The latest holdup "represents another unfortunate perception knock for LADD," said Roth Capital Partners analyst Joseph Pantginis, whose confidence in the platform remains high. "We fully expect the company and FDA to institute thoughtful, modified protocols and for the programs to continue. We also believe investor confidence remains low on the interim STELLAR data expected shortly. Overall, we believe the LADD platform has been widely discounted by many investors based on our discussions. What remains unchanged, however, is the growing excitement for the STING program partnered with Novartis" AG, of Basel, Switzerland, he wrote in a report.
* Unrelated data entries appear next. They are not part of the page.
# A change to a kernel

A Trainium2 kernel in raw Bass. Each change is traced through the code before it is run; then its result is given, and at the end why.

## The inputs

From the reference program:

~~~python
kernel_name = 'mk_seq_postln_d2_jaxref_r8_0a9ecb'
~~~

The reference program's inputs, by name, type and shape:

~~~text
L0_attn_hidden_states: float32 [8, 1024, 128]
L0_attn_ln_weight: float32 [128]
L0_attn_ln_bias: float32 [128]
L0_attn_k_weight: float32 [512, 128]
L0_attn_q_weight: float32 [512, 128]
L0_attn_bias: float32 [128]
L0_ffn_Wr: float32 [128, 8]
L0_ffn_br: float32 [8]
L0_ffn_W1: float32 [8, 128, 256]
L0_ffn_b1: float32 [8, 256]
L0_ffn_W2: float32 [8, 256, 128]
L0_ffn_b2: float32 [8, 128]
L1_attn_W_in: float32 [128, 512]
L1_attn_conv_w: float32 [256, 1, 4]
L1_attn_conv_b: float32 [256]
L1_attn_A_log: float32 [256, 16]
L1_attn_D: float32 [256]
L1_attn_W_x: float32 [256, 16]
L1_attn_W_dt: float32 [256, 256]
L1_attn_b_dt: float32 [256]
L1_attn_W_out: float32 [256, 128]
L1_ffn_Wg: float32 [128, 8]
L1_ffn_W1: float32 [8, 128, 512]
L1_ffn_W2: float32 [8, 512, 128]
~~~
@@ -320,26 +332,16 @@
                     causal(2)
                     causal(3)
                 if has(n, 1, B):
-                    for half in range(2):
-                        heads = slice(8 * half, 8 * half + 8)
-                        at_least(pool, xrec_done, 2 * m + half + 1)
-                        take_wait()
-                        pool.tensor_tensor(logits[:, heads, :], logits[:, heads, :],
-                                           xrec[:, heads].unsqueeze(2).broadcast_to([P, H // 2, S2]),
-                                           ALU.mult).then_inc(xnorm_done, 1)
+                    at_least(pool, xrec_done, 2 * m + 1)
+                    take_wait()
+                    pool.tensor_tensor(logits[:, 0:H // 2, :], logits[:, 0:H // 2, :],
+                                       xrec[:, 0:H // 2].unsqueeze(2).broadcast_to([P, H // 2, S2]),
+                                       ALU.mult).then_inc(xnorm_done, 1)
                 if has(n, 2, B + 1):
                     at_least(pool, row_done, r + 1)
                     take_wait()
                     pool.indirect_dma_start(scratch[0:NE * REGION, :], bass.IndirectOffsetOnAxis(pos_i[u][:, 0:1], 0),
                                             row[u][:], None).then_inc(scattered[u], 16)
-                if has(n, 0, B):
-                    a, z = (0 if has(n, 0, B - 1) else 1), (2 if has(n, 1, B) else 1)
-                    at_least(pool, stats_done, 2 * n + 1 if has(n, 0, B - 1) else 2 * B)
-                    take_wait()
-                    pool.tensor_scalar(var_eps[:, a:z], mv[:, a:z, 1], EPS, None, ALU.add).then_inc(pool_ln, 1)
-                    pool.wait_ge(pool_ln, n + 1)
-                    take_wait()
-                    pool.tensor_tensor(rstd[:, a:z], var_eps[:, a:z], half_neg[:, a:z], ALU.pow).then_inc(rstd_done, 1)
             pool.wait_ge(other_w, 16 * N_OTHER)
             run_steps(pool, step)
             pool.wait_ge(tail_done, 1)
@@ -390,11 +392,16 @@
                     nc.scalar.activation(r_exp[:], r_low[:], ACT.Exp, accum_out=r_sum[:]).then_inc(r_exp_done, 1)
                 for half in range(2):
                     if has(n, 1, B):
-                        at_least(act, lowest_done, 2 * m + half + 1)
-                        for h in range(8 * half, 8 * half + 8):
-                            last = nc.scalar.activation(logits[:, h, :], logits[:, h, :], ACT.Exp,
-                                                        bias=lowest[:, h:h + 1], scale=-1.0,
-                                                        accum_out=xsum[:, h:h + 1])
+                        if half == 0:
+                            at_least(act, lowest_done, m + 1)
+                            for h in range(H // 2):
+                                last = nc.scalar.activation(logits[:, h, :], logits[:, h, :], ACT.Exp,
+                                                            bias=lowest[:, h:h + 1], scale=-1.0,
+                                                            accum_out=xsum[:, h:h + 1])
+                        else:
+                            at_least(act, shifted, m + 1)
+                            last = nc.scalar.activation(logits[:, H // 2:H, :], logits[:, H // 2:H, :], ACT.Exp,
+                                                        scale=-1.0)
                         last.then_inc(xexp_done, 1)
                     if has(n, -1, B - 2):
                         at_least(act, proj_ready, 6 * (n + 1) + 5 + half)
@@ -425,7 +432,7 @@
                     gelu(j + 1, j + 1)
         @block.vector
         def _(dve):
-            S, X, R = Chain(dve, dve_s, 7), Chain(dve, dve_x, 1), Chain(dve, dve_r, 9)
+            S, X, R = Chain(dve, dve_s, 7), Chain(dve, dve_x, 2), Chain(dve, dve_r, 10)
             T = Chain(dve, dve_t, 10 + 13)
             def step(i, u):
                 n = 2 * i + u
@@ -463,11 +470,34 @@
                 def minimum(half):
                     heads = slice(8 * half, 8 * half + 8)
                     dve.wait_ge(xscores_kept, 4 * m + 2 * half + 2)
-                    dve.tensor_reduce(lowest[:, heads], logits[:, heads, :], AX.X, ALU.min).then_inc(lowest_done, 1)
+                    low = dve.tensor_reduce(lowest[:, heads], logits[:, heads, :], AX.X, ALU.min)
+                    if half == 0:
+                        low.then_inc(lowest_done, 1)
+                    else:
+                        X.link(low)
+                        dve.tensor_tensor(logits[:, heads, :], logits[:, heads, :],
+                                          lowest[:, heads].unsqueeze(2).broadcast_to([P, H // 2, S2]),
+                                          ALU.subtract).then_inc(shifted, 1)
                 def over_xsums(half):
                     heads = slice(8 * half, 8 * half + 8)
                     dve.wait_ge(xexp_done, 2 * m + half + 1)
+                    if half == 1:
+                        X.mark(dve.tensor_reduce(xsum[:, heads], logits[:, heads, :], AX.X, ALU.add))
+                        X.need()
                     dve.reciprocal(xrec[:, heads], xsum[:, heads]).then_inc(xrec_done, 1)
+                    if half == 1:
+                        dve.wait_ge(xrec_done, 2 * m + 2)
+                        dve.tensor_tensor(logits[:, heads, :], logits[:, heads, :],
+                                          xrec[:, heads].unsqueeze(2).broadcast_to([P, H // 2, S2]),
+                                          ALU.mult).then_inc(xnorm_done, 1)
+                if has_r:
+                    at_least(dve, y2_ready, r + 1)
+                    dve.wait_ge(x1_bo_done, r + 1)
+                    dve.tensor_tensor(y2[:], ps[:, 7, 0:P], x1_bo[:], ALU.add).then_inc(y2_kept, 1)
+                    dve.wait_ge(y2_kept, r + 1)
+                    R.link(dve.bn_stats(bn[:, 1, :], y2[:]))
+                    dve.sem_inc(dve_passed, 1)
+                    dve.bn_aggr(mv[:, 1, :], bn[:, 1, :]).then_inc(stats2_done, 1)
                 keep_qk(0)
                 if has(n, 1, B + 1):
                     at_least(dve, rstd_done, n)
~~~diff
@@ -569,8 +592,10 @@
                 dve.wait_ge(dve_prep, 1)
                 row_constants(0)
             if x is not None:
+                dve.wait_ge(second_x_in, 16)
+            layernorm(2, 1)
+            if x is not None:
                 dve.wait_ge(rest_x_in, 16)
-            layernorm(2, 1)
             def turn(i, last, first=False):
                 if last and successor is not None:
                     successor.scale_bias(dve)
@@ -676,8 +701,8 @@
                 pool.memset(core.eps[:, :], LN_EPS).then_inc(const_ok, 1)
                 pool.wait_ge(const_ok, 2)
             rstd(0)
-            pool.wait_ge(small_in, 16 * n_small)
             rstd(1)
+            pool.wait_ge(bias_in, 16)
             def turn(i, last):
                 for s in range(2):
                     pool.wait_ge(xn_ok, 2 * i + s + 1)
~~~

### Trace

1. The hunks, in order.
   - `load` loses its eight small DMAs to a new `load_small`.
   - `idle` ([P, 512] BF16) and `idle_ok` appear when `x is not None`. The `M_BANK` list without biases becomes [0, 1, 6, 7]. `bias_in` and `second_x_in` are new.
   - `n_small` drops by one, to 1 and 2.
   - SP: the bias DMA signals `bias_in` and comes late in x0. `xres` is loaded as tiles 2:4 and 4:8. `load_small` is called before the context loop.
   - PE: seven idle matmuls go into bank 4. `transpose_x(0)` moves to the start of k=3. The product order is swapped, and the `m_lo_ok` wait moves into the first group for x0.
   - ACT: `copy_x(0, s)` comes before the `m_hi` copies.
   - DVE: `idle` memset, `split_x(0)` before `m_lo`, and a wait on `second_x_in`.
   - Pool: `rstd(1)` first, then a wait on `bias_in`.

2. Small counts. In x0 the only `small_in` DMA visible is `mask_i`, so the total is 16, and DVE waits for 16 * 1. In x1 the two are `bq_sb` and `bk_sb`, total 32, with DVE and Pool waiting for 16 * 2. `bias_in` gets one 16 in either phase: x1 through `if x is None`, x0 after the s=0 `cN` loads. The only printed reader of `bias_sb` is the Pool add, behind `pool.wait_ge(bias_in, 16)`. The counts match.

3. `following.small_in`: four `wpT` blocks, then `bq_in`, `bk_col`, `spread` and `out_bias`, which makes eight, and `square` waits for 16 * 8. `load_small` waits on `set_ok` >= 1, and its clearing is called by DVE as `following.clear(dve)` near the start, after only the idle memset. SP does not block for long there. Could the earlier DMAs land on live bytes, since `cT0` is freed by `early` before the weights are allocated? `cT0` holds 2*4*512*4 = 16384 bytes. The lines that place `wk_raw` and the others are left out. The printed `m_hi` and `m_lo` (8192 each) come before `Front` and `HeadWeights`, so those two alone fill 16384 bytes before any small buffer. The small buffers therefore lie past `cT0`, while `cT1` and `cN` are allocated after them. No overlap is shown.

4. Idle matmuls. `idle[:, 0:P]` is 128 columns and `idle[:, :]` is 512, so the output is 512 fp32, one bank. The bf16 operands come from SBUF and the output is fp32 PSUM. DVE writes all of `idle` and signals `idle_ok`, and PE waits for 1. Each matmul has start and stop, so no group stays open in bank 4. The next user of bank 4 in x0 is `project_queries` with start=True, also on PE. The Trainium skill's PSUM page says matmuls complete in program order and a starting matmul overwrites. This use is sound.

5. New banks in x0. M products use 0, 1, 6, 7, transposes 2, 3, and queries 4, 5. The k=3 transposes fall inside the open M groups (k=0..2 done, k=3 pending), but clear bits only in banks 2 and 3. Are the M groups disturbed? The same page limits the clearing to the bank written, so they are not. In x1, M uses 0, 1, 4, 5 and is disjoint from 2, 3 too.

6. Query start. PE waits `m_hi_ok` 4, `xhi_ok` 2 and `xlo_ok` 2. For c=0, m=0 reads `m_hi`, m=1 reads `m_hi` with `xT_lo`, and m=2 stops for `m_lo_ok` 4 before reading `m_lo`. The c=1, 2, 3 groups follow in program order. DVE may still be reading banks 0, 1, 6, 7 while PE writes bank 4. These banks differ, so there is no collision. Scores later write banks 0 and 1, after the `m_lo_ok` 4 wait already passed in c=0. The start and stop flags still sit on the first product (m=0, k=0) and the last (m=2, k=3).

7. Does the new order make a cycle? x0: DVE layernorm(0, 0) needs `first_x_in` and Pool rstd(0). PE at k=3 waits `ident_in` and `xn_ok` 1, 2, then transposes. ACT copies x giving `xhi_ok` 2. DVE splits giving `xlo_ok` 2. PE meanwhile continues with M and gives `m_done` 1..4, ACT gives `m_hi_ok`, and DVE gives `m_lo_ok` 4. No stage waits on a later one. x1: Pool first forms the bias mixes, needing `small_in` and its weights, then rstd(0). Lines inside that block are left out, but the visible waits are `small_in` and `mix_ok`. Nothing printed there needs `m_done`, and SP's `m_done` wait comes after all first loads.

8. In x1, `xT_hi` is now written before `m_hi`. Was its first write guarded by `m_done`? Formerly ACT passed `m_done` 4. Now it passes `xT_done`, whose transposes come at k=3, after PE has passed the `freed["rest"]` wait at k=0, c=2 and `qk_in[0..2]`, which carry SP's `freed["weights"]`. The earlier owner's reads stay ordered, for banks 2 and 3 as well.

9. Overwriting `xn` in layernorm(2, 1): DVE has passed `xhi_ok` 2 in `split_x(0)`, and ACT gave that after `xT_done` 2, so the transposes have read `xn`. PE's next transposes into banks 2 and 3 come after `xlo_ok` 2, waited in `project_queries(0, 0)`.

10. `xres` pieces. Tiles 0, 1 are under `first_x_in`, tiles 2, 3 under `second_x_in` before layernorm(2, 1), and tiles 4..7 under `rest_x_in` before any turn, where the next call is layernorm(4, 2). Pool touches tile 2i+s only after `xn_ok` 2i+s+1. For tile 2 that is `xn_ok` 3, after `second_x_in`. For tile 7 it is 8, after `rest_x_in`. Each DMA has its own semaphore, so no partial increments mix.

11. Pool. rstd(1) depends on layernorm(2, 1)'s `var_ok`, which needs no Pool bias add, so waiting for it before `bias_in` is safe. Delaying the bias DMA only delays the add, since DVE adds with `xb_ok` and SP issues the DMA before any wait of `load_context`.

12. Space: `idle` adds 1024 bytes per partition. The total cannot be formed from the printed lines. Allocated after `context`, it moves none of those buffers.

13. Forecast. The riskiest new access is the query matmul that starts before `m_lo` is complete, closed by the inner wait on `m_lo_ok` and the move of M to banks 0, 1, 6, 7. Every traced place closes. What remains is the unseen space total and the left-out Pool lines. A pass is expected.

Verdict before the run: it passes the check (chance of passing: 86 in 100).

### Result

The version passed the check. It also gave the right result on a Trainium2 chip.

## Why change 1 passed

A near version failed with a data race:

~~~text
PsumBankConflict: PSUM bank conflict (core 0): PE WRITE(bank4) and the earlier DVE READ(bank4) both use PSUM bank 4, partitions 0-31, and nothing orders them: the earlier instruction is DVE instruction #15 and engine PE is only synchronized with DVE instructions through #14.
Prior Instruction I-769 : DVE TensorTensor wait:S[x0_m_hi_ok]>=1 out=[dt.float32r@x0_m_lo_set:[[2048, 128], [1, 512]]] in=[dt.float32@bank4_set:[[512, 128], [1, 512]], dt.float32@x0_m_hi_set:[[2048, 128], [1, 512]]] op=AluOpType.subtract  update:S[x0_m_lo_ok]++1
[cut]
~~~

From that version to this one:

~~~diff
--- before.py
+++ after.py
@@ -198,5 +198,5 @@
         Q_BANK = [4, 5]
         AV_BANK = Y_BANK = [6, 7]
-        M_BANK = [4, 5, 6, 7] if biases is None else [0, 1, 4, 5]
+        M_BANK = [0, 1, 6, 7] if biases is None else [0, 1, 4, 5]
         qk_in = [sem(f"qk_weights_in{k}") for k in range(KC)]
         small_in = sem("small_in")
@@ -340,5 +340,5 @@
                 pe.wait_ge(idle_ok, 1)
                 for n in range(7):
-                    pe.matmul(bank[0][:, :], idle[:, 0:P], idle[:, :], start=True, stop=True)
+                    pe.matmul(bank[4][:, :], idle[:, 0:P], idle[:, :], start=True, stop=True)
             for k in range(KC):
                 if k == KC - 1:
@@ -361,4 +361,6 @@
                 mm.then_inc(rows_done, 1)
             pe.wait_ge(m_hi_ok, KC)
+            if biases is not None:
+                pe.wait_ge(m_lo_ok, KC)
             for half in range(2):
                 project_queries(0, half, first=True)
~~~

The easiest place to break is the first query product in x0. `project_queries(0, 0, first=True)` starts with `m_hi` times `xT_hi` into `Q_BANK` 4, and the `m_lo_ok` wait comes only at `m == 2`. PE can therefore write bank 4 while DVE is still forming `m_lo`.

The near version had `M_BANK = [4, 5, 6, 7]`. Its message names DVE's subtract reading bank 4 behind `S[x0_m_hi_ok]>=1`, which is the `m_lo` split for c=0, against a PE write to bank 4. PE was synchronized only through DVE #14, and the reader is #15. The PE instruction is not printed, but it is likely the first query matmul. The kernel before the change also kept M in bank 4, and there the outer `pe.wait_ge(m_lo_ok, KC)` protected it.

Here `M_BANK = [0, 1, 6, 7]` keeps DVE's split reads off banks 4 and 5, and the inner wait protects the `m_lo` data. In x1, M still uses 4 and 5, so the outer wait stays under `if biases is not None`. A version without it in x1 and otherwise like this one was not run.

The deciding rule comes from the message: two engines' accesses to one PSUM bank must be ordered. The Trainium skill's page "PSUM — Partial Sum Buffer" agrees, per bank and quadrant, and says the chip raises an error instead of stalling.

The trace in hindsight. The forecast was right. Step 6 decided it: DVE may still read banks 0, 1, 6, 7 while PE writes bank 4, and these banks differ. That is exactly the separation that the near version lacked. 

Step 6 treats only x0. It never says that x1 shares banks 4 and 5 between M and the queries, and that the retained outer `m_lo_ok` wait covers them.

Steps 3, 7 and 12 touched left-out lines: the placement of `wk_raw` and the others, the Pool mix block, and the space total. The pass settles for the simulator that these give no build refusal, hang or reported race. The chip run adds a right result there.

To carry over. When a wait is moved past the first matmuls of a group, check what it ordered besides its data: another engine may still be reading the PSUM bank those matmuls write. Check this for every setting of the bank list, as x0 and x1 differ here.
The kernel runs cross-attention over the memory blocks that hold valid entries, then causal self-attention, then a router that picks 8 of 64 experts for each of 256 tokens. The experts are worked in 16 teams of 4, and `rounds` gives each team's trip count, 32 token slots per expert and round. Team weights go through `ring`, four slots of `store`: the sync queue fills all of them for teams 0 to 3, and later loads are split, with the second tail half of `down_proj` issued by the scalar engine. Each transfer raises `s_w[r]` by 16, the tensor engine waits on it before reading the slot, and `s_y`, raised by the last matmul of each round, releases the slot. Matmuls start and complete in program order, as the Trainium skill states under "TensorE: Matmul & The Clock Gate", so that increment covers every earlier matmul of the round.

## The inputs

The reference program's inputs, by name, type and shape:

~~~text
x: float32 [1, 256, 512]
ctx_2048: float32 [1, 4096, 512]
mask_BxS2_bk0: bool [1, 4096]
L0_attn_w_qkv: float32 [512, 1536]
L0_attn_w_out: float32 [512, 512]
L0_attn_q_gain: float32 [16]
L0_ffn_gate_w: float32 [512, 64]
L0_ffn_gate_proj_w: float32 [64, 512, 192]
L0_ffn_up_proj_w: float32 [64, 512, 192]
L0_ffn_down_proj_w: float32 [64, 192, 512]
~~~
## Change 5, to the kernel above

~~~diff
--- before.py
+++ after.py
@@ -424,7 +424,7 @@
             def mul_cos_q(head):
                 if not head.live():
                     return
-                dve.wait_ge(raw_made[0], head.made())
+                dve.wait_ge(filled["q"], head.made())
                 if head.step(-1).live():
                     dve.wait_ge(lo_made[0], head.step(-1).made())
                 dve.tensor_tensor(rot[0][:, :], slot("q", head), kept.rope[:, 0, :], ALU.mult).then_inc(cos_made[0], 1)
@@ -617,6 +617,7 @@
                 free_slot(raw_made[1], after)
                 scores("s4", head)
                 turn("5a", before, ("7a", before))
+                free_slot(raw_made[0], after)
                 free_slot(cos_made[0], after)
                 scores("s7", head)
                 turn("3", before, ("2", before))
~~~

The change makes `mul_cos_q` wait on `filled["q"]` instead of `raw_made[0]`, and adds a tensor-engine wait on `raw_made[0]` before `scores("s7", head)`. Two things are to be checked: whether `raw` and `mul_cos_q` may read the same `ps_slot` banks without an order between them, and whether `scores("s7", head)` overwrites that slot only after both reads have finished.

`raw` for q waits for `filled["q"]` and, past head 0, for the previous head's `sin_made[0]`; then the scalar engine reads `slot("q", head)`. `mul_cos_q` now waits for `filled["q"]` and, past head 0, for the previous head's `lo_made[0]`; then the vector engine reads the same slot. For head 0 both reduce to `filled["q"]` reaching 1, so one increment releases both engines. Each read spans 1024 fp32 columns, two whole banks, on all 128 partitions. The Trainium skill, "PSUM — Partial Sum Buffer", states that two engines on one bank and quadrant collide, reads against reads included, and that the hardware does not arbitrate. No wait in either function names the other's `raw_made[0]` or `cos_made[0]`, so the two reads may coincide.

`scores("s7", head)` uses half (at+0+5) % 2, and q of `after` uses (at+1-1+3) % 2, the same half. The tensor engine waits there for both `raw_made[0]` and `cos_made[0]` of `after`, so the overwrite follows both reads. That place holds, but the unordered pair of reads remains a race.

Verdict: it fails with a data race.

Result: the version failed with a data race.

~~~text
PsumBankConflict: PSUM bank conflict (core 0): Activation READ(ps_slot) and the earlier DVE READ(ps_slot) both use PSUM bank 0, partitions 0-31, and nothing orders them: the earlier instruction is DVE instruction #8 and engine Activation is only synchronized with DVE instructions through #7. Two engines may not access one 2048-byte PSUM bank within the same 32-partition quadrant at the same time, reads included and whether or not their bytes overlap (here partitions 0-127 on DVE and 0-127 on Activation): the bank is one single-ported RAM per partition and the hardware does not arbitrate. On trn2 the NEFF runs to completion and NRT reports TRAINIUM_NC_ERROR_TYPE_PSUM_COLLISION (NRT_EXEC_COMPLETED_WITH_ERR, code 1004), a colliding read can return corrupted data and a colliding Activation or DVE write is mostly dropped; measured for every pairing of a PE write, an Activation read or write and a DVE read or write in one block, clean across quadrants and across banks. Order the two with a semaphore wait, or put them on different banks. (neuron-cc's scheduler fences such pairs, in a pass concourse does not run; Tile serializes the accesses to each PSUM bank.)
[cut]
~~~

A phase IIb trial, STELLAR adds checkpoint inhibitor Opdivo (nivolumab, Bristol-Myers Squibb Co.) to GVAX and CRS-207. Opdivo and the other PD-1 checkpoint inhibitors haven't had much success as monotherapies to treat pancreatic cancer.

The prostate cancer vaccine GVAX, which is also combined with CRS-207 in ECLIPSE, has been tested by Cell Genesys Inc., which merged with Biosante Pharmaceuticals Inc., before it was purchased by Aduro. GVAX's overall response rate was less than optimal, but patients who responded had CD8+ T cells in their tumors, suggesting that up-regulating the immune system could enhance GVAX's activity.

In the spring of 2015, Aduro hooked up with Novartis. Their deal centers on the development and commercialization of immuno-oncology products generated from its stimulator of interferon genes (STING) targeted cyclic dinucleotide (CDN) platform technology. CDNs are small molecules naturally expressed by bacteria and immune cells that are known to activate the STING signaling pathway in immune cells. A central mediator of innate immune response, STING when stimulated induces the expression of various interferons, cytokines and T-cell recruitment factors that amplify and strengthen immune activity. (See BioWorld Today, Jan. 6, 2015.)

Under the terms of the agreement, Aduro will receive an initial up-front payment of $200 million with Novartis making a 2.7 percent equity investment in the company valued at $25 million, with a commitment for another $25 million investment that will be made at a later date.

In addition, Aduro could get up to $500 more million in milestone-based rewards. The pact covers the joint research, development and commercialization of CDN-based therapies in the field of oncology. Aduro will maintain rights to its CDN technology in all other therapeutic areas, including infectious disease and autoimmunity.

About two years ago, another pharma biggie came to the company's door when Johnson & Johnson unit Janssen Biotech Inc. committed $30 million up front, plus up to $787 million in milestones to Aduro for an exclusive global license to a lung cancer treatment based on the Listeria strategy. The deal followed Aduro's exclusive licensing of prostate cancer candidates to Janssen in May for up to $365 million. (See BioWorld Today, Oct. 17, 2014.)